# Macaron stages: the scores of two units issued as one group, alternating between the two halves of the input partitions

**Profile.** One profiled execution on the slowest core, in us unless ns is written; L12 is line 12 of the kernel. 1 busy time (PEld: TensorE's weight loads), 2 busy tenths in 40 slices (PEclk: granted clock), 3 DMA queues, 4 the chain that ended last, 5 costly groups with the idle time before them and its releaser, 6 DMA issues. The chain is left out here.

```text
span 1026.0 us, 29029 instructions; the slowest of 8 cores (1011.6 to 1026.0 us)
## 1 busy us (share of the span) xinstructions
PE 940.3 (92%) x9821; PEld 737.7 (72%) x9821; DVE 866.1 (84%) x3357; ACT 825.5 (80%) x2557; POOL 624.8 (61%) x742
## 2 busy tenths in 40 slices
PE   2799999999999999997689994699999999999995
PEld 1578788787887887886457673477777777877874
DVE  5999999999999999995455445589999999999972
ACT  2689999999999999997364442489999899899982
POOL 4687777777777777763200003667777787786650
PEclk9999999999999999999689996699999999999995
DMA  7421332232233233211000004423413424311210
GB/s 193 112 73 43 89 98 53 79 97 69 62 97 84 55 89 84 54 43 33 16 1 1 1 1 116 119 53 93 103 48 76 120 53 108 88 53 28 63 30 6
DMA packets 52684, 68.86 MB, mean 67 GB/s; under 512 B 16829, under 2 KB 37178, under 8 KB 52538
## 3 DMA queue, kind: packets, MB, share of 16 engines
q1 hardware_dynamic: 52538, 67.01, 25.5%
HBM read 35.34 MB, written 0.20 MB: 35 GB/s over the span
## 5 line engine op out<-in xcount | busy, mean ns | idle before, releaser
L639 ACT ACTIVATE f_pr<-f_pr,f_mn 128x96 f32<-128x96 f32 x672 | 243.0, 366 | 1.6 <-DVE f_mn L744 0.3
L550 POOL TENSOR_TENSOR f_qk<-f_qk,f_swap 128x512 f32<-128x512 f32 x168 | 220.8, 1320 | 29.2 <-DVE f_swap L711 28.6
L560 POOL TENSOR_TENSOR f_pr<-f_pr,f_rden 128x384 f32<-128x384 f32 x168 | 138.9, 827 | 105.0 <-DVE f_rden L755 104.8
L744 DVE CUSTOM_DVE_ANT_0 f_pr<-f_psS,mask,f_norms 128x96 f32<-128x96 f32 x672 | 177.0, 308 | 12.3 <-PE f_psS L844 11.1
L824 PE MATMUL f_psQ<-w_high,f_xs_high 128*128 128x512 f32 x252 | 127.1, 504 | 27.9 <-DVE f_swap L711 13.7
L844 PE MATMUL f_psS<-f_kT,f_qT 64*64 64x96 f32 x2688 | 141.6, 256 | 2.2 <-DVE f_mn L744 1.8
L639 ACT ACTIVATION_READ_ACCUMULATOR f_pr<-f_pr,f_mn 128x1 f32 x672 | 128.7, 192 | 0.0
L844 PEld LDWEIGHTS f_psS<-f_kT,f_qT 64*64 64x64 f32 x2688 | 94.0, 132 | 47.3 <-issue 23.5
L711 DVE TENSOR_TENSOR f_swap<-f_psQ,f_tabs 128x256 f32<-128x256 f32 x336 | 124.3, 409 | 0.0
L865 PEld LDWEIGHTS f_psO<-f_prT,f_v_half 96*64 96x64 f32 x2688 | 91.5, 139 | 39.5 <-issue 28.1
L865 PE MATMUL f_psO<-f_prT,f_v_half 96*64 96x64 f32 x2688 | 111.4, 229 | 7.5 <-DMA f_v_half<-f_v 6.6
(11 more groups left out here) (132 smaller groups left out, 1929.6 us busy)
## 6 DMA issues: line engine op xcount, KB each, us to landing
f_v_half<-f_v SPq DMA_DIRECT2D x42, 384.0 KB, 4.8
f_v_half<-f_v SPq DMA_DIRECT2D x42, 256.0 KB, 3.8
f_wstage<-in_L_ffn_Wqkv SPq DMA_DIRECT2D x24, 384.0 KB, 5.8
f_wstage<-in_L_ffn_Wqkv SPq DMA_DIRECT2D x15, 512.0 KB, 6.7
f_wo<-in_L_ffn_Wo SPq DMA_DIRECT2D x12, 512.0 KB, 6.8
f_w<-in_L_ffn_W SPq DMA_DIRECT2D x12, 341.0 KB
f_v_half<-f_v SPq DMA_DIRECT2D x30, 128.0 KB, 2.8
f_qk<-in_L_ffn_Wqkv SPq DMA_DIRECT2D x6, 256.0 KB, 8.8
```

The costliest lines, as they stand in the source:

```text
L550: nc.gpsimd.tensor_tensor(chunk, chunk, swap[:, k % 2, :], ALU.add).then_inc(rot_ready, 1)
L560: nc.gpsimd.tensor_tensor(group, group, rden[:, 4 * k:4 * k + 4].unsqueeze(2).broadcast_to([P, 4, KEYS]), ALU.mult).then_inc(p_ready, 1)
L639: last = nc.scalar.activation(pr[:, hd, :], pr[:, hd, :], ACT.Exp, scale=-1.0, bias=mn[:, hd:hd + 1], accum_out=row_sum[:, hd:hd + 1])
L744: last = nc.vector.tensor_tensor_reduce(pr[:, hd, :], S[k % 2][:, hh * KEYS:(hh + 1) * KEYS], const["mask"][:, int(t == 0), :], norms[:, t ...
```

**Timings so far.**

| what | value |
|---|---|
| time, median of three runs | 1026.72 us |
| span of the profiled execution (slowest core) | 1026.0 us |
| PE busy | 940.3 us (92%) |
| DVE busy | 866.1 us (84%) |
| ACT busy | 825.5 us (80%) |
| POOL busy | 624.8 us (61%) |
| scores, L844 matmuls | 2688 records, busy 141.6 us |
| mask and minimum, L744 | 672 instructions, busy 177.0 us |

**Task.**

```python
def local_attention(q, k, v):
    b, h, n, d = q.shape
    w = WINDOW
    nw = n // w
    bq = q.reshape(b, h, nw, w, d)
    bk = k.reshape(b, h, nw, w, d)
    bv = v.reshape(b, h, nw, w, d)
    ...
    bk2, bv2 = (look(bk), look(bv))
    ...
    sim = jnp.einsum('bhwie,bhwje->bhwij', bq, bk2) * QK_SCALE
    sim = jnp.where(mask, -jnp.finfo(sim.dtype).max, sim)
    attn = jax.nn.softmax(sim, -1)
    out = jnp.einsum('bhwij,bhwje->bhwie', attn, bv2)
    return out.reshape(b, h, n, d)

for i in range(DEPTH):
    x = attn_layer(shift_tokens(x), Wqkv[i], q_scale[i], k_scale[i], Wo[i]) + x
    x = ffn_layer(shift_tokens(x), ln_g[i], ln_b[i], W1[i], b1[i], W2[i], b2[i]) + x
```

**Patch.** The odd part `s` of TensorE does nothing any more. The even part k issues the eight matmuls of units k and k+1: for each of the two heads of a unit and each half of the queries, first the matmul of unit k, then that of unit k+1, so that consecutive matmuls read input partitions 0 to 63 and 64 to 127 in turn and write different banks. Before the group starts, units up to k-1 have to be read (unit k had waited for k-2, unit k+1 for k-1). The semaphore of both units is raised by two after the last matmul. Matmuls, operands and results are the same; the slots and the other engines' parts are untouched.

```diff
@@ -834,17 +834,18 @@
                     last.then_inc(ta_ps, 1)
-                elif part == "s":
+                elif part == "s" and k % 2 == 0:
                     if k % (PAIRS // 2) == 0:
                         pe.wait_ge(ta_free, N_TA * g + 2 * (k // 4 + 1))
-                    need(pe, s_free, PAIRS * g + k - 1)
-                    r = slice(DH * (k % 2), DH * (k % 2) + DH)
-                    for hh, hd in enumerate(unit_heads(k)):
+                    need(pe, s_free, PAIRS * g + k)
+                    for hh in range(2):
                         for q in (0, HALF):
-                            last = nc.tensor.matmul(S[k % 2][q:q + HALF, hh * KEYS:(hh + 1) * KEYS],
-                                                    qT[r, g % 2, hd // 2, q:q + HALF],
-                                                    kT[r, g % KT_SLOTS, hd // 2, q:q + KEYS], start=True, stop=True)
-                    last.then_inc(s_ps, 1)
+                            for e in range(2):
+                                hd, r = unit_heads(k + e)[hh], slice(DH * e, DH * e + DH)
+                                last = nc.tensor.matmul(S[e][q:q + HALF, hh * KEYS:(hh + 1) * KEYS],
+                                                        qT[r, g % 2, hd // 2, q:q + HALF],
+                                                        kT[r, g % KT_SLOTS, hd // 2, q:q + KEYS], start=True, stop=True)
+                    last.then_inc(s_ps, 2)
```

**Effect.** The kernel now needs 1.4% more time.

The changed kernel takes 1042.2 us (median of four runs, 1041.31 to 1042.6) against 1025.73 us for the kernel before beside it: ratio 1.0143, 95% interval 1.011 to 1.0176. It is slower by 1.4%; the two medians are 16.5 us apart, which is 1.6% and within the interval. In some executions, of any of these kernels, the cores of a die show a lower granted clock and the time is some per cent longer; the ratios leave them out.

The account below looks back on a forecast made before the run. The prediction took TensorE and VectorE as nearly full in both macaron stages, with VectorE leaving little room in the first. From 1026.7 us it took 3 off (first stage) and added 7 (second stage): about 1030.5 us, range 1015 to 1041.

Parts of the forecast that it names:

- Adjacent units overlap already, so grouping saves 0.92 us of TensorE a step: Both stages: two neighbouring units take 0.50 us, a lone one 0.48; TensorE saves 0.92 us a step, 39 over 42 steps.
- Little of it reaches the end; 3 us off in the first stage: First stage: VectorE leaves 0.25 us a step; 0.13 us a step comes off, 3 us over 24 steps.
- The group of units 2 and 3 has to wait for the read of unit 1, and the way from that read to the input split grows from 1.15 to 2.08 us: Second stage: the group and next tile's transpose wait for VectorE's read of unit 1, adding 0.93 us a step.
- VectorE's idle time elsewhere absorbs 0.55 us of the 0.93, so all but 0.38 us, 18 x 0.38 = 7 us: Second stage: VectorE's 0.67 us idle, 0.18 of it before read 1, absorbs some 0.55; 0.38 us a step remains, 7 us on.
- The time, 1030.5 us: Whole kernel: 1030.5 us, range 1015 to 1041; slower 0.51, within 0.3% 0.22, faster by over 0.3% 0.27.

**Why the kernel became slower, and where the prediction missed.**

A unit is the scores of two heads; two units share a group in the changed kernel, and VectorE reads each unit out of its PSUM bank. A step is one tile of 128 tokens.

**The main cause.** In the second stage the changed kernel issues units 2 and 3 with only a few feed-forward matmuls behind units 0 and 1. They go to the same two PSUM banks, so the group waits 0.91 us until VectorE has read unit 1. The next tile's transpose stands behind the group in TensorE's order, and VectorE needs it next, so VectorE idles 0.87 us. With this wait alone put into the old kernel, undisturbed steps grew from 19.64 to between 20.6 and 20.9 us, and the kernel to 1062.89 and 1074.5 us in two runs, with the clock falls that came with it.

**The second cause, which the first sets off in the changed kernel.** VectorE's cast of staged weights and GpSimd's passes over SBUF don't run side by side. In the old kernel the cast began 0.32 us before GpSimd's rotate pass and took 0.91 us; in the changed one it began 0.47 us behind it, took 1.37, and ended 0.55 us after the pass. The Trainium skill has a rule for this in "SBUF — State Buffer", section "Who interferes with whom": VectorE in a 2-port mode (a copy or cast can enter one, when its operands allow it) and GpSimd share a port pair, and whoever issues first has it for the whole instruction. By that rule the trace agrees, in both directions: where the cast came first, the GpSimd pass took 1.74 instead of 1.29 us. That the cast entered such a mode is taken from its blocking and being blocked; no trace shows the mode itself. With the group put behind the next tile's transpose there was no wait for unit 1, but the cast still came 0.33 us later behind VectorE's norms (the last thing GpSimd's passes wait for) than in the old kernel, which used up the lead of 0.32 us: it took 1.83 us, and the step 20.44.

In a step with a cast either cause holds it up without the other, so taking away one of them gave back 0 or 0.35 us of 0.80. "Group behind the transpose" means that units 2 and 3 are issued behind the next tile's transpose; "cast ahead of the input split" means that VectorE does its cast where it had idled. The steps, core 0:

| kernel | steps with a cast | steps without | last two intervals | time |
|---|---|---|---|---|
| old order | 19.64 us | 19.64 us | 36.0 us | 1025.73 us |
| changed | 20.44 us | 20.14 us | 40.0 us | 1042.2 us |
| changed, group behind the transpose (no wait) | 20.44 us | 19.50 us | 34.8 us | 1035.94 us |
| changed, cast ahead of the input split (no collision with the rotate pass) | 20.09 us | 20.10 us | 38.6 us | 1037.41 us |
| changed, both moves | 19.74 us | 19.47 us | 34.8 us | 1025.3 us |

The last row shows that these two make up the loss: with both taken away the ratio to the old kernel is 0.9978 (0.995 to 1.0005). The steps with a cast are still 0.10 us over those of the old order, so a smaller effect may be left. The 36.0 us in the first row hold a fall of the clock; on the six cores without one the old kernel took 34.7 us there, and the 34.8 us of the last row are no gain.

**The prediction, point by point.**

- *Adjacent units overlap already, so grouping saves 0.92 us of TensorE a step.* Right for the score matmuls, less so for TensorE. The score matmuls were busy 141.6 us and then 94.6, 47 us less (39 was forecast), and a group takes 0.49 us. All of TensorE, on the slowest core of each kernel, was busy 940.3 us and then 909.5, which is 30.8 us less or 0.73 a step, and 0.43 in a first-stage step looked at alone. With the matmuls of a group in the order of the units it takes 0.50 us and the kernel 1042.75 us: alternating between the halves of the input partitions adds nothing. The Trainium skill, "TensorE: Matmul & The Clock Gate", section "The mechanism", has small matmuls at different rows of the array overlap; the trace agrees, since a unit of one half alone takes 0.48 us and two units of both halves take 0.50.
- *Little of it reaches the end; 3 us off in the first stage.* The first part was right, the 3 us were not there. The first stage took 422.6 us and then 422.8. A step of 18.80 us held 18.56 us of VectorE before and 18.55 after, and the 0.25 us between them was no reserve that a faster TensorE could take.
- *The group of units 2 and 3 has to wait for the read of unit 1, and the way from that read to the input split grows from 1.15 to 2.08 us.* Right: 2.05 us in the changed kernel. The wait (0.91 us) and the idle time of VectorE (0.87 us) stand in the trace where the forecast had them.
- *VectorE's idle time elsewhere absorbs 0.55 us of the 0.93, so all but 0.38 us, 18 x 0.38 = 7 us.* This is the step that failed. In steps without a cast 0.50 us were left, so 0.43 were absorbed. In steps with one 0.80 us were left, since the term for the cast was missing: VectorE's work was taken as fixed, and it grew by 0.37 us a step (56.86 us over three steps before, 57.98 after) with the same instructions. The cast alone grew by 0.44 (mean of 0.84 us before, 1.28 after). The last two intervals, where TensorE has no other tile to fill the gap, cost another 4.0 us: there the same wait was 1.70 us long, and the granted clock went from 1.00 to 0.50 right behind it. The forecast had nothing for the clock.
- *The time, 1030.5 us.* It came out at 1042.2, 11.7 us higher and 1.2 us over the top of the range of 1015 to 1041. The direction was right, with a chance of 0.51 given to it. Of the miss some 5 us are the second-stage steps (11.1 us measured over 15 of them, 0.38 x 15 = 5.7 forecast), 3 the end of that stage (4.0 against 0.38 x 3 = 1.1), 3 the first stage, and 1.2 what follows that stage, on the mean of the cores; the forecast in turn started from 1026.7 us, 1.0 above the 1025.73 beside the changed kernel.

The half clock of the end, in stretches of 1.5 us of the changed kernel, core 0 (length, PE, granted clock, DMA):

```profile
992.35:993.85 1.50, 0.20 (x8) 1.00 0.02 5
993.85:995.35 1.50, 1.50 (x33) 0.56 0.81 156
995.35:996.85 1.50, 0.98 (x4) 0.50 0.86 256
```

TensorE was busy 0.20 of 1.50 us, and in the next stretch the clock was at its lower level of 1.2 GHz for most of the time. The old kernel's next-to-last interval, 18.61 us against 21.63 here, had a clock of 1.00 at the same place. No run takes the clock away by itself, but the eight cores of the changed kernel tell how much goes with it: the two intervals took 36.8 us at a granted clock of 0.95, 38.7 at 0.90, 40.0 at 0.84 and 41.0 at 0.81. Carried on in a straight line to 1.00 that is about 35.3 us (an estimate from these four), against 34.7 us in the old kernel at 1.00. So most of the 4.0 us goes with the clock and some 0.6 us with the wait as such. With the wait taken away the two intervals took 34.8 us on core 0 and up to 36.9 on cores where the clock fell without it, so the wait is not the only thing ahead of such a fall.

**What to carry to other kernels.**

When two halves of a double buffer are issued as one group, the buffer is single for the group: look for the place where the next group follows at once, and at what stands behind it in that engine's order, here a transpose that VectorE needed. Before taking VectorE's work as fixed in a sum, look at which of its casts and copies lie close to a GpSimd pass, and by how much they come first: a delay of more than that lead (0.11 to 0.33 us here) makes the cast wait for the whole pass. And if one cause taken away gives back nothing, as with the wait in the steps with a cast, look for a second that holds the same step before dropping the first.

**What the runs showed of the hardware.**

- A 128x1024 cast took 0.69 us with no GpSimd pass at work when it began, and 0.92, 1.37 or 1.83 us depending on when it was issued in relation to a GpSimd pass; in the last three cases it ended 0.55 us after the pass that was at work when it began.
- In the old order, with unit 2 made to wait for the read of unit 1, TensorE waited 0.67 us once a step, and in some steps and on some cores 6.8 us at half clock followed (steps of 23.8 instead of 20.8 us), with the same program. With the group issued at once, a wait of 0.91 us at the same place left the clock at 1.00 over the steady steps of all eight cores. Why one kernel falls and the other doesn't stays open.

* TASK DETAILS
State how many lines contain the word "bhwij" across the listing, and give no other text.

* ANSWER
2